In the post-covid world, the infrastructure development in the Aviation sector by the AAI is going to play twin roles, firstly, it will develop the economy and make air travel affordable for the majority of the population. Secondly, it will also help in achieving the said SDGs.  

Way forward – future of Airlines Sector

Despite several government measures in the aviation sector, the airlines in India are still trying to cope up with the losses. The condition of the aviation sector can be estimated by the fact that two major airlines, Kingfisher and Jet Airways have failed in the last 10 years. Further, regular lockdowns during Covid-19 have only added to the miseries of airline operators, resulting in a high level of insolvency risk, which has a potential to impact the entire industry, including airports.

In a recent development, after a long wait the government has permitted airlines to operate a maximum of 85 percent of their pre-Covid domestic flights.

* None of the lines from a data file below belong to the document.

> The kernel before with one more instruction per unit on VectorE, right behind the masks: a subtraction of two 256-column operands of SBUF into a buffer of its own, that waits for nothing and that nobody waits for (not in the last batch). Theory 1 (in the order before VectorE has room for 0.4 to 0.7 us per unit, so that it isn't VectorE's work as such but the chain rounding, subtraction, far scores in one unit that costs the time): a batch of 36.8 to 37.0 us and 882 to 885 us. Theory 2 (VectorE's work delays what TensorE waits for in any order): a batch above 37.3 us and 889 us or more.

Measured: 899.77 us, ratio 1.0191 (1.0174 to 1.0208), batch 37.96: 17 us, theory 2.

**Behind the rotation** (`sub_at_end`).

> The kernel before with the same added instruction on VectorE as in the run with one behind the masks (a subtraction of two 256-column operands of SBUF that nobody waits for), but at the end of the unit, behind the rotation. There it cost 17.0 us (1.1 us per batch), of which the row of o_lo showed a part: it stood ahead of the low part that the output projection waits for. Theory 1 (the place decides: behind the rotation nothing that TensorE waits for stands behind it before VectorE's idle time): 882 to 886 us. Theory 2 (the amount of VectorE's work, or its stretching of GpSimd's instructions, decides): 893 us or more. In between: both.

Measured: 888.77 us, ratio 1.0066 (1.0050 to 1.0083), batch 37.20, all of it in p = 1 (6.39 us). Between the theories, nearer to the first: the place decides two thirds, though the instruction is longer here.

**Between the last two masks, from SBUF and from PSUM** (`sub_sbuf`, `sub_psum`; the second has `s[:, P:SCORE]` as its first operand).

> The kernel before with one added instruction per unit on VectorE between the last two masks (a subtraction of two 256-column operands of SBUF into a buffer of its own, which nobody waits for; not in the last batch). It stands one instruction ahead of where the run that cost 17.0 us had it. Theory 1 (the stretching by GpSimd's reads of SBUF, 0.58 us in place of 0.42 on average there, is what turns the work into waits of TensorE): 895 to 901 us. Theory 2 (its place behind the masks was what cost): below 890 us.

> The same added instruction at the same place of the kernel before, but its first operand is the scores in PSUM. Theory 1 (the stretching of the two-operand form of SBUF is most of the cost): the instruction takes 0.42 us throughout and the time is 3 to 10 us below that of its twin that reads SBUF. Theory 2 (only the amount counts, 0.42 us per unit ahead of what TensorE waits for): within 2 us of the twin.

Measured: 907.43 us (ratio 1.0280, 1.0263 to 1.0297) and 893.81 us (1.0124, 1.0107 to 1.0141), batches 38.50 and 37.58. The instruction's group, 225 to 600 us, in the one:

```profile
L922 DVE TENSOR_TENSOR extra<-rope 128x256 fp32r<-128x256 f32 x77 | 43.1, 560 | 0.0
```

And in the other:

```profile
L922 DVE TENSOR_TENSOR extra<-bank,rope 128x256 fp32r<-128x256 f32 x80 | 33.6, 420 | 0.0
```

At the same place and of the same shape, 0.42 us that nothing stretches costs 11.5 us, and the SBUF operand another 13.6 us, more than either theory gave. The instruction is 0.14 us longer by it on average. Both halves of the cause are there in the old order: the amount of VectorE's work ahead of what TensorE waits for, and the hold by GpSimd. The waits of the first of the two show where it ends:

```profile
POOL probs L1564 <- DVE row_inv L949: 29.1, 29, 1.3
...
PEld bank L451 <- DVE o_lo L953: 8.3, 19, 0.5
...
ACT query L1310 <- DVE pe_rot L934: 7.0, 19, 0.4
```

It can only be hoped that this will bring a sigh of relief for airline operators. 

Going forward, it can be expected that competition is going to increase in this space. To begin with, Air India will have a new owner among SpiceJet or the Tata Group, who have placed their bids. With a new owner, aggressive transformation of the airline can be expected. Further, Jet Airways aims at restarting its domestic operations by first quarter of 2022, and international operations by third or fourth quarter of 2022. Apart from this, Akasa Airlines, led by Rakesh Jhunjhunwala, also plans to make an entry next year as an ultra-low-cost carrier.

These developments signal that the recovery of airlines will only be gradual and passenger traffic cannot be expected to reach pre-Covid levels in near future.